Potrebbe essere, se il virus del Covid passa da una fase pandemica a una epidemica o, addirittura, endemica, che significherebbe che ci dovremmo convivere. È probabile che si debbano fare dei richiami alle persone immunodepresse, non a tutta la popolazione. Ce lo dirà la curva pandemica. Sempre che il virus rimanga quello che abbiamo conosciuto.
E se invece cambia?
Se ha una variabilità, possiamo avere più difficoltà a riconoscerlo, ad affrontarlo con i farmaci mirati, ma se cambia completamente il vaccino potrebbe rendersi inefficace.
Oggi cosa sappiamo?
Che il vaccino ci protegge dalla malattia, non dall’infezione, perché anche i vaccinati si infettano ed è una condizione con cui dobbiamo convivere.
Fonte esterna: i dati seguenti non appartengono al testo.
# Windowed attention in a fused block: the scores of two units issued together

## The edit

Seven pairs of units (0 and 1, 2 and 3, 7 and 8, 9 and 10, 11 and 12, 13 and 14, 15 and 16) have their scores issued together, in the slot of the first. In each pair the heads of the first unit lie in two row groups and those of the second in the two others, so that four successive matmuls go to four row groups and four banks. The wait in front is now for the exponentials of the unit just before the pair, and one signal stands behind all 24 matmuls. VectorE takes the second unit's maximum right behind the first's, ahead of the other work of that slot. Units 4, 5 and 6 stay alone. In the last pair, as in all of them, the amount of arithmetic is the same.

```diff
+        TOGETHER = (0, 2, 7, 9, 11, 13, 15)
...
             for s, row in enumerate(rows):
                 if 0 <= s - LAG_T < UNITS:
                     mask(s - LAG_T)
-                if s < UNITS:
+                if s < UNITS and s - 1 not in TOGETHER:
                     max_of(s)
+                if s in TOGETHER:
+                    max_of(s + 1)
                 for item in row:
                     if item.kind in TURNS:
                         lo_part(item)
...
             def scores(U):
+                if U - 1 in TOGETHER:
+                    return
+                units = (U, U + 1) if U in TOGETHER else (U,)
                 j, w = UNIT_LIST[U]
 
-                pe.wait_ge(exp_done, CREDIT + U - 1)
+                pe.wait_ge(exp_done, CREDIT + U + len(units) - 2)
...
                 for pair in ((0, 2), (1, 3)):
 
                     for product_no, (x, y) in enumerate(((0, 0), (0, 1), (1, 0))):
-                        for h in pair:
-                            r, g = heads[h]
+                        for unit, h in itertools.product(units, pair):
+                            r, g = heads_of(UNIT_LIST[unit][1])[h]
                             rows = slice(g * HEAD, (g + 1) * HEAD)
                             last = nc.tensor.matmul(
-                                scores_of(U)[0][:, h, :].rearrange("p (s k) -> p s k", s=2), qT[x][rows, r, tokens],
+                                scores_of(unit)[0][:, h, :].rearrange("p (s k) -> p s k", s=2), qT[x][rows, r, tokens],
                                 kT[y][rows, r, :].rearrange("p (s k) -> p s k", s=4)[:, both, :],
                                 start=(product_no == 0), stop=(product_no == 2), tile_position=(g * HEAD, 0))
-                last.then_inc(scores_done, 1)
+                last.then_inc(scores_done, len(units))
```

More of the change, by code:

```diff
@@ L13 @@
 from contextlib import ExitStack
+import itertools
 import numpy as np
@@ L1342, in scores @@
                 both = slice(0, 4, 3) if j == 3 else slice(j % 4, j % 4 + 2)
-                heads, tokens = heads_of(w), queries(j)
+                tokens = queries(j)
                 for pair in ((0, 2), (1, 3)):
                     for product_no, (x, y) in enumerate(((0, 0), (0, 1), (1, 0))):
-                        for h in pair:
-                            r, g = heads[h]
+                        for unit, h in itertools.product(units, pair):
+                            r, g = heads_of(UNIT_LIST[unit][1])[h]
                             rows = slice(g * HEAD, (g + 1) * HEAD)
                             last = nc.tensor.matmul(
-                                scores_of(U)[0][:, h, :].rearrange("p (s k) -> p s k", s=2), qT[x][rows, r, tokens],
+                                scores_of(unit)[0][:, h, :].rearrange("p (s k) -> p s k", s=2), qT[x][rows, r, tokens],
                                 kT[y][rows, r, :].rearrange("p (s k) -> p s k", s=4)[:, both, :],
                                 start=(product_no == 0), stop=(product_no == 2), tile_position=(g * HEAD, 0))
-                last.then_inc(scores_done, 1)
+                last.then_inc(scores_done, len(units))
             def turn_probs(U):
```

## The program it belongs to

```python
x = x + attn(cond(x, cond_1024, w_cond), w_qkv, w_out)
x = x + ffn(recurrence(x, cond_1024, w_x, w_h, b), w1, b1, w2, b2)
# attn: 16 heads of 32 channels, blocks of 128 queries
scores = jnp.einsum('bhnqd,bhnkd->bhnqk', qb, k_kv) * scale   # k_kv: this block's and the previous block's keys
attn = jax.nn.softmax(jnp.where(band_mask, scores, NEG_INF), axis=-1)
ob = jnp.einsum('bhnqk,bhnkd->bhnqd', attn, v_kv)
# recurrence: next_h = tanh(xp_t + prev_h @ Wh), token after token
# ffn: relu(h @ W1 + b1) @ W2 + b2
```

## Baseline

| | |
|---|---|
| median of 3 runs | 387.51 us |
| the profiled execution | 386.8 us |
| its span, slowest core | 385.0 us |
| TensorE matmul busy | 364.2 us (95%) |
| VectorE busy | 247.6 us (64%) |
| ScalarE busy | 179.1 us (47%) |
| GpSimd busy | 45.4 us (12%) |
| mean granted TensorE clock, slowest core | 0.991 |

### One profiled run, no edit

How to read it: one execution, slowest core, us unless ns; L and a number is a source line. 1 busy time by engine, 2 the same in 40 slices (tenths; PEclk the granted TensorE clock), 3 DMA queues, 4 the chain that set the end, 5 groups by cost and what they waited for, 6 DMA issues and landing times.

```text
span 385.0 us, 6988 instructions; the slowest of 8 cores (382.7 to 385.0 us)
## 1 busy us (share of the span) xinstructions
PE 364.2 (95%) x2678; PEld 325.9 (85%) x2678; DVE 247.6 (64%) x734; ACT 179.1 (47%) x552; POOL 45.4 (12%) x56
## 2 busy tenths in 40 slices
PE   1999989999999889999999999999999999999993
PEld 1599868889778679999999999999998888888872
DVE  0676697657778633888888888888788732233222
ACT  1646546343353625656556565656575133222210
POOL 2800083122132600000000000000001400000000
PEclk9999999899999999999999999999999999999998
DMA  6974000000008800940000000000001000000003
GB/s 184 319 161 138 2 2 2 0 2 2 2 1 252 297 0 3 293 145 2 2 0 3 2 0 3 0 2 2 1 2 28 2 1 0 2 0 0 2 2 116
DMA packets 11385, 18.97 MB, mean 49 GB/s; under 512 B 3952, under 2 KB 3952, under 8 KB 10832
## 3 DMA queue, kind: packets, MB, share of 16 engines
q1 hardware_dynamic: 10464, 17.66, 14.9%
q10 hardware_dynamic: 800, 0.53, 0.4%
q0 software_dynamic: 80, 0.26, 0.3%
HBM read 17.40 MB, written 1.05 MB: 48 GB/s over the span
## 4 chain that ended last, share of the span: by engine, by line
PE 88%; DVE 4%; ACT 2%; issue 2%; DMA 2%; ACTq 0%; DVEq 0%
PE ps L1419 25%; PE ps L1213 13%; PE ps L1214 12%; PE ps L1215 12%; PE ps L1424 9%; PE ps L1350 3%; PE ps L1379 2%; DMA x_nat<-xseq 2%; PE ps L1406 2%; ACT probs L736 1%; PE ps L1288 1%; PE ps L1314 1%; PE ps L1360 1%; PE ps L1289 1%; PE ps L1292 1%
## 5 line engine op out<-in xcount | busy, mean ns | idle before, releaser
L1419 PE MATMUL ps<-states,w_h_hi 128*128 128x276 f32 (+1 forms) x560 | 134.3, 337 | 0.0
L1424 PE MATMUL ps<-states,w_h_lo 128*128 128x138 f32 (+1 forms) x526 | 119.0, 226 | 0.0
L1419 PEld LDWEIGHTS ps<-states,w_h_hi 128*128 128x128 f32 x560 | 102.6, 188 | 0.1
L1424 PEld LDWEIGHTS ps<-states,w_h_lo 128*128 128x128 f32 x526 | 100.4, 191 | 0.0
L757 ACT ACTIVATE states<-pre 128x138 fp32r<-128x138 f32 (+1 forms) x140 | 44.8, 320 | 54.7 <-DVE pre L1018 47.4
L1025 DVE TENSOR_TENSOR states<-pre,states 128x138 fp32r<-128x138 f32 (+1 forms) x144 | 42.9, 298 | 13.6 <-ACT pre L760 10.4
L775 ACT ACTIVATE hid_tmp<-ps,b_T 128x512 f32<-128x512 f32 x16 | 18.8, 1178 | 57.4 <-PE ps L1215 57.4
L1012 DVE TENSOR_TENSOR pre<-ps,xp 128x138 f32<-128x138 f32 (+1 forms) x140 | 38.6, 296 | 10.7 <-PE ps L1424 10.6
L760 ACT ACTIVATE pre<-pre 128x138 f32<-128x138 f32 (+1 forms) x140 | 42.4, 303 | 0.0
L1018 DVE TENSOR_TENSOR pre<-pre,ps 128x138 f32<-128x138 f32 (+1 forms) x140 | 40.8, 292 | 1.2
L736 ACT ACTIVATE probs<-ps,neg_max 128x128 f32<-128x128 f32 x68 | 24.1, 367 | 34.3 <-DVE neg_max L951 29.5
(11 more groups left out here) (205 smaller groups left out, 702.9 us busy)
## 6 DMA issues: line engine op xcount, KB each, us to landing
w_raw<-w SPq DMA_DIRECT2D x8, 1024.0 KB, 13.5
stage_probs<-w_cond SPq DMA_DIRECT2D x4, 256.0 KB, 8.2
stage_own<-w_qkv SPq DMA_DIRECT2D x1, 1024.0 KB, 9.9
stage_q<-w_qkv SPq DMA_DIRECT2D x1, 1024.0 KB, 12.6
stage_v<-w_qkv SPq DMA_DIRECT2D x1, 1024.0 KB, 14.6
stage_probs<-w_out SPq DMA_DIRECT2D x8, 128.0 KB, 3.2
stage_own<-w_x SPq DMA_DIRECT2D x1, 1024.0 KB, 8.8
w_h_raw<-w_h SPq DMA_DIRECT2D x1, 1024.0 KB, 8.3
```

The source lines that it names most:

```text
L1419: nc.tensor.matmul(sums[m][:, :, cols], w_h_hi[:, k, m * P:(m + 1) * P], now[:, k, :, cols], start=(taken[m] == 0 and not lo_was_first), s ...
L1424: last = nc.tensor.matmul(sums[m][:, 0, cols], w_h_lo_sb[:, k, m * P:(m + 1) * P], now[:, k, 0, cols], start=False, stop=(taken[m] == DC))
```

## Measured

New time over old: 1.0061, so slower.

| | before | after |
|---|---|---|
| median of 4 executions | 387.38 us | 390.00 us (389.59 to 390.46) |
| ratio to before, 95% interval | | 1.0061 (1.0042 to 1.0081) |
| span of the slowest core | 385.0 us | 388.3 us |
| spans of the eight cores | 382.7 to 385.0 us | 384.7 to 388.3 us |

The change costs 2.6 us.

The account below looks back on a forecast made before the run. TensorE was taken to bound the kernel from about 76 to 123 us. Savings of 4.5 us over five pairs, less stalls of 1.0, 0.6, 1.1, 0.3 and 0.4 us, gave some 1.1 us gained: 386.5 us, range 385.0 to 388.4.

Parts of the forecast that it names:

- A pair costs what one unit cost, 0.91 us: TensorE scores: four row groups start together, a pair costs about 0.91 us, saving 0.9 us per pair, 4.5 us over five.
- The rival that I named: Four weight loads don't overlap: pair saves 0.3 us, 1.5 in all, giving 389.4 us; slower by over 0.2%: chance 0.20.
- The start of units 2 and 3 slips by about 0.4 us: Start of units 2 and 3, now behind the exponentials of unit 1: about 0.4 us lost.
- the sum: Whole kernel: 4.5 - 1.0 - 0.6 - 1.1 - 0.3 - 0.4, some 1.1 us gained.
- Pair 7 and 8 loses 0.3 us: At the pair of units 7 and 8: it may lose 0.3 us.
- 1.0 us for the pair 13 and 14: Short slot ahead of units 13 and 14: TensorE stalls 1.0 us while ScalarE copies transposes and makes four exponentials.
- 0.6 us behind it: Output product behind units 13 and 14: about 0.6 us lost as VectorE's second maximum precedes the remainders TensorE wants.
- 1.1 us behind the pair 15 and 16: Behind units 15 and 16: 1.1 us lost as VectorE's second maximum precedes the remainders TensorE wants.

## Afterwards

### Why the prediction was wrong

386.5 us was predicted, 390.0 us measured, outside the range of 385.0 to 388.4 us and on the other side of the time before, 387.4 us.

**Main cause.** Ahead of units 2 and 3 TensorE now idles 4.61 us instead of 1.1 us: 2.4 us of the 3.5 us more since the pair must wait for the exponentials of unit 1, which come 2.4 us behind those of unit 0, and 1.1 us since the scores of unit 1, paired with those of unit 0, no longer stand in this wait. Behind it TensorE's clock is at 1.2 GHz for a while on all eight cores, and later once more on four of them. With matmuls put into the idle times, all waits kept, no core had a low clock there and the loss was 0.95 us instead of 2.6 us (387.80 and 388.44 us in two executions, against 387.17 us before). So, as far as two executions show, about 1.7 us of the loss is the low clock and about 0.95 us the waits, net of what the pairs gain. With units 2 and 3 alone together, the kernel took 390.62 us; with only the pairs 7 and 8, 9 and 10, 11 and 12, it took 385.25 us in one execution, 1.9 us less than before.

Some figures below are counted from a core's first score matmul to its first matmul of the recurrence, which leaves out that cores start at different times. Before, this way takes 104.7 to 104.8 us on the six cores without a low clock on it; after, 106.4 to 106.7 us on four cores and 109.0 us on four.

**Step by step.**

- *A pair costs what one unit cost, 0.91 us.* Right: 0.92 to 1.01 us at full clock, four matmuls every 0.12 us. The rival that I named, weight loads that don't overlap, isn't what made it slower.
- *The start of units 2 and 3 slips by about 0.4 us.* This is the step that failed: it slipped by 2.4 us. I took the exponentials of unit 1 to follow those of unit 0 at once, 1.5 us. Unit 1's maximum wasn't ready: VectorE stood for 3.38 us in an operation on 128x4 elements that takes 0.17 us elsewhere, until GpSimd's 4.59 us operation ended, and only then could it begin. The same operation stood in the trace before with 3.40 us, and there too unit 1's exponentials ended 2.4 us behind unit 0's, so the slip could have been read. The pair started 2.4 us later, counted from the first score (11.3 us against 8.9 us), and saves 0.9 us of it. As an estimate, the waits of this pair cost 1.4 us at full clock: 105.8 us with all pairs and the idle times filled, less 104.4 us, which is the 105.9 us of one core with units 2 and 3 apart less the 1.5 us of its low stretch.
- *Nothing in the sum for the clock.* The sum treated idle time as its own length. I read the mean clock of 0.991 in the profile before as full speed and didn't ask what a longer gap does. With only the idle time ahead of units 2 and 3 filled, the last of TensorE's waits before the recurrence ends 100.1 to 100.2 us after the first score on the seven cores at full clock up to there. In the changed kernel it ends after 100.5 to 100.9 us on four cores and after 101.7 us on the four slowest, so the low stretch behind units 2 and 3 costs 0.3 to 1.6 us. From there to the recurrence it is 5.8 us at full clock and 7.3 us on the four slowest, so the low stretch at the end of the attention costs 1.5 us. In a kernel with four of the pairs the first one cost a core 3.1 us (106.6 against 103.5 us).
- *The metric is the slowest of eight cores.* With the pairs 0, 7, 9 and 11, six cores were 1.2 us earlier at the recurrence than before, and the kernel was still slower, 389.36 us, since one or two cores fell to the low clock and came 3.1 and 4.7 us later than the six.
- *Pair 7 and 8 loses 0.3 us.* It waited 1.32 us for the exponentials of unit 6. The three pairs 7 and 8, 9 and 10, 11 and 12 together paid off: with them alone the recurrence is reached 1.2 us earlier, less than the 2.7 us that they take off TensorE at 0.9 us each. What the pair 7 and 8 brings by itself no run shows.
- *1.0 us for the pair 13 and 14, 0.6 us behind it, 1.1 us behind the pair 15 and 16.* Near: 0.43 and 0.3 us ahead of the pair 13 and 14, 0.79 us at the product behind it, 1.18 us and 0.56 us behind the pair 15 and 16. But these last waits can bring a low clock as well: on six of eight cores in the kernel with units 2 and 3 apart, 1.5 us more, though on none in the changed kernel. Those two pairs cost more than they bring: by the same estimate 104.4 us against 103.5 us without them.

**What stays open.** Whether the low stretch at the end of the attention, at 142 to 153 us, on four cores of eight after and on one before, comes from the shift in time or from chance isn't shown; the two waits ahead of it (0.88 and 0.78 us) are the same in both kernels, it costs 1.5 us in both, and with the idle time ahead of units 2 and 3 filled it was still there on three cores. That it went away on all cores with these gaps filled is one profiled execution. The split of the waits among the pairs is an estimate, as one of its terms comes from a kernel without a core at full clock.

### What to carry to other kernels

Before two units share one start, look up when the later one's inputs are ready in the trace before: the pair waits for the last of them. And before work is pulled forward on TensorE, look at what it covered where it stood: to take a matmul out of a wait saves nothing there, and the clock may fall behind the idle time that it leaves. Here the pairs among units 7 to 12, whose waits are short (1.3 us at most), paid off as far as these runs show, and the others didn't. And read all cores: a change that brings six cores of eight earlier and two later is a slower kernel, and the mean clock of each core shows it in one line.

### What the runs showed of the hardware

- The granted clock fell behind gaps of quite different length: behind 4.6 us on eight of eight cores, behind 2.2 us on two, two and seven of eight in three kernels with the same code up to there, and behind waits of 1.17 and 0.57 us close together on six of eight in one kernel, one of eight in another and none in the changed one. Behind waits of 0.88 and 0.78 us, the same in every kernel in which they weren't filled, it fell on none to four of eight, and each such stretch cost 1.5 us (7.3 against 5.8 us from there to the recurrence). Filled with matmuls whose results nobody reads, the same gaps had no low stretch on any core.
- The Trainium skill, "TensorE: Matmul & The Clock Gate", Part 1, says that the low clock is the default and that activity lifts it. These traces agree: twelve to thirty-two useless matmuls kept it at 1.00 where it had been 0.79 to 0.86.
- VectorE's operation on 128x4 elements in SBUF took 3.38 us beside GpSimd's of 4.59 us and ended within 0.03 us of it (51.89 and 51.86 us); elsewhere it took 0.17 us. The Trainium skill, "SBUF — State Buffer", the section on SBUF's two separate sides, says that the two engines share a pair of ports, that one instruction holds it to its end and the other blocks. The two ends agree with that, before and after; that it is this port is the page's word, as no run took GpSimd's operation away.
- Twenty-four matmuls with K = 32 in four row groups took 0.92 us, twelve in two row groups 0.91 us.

Il dato positivo è che il vaccinato si infetta, ma non si ammala. Se il virus però assume un atteggiamento più aggressivo, ci potrebbe essere il rischio teorico, che speriamo non si verifichi mai, che il vaccinato si infetti e si ammali perché lo schermo non è più quello che ci ha dato il vaccino fino adesso. Speriamo di no.
Per i bambini?
Abbiamo marginalizzato il virus a farlo circolare in quelle fasce di età di non vaccinate, quindi al di sotto di dodici anni, e non c’è dubbio che i bambini sono adesso il vero veicolo dell’infezione, perché il virus cammina sulle gambe delle persone, e molto più facilmente se la persona non è vaccinata. Perché se è vaccinata fa comunque uno schermo. Per ciò dobbiamo assolutamente vaccinarli. Gli americani lo stano facendo e molti paesi ci stano già lavorando. Questo è all’esame delle agenzie nazionali e internazionali del farmaco. Prima lo facciamo prima ci sentiremo più tranquilli.
Di quale età stiamo parlando?
Questo lo stabilirà il Comitato Tecnico Scientifico però, secondo me, almeno dai quattro anni in su. Potrebbe diventare uno dei vaccini che fa parte del pacchetto per i bambini.
Nel caso dei bambini, li andate a trovare nei quartieri o devono venire in Fiera?
Li andiamo a cercare, si. Stiamo cercando di cambiare atteggiamento. Siamo passati da una fase in cui il nostro hub vaccinale, che ha già fatto quasi 600.000 iniezioni, 6.300 al giorno, a renderci conto che per migliorare, non solo la distribuzione, ma anche l’accettazione della vaccinazione, è meglio uscire dall’hub e portare il vaccino nelle periferie ed è quello che stiamo facendo. Intanto perché adesso diminuisce la quota, non dobbiamo più farne due ma, come richiamo, uno soltanto. Quindi se andiamo in un posto scendiamo molto più facilmente e non ci dobbiamo tornare. Abbiamo l’idea che questo è il metodo che ha funzionato e che dobbiamo implementare.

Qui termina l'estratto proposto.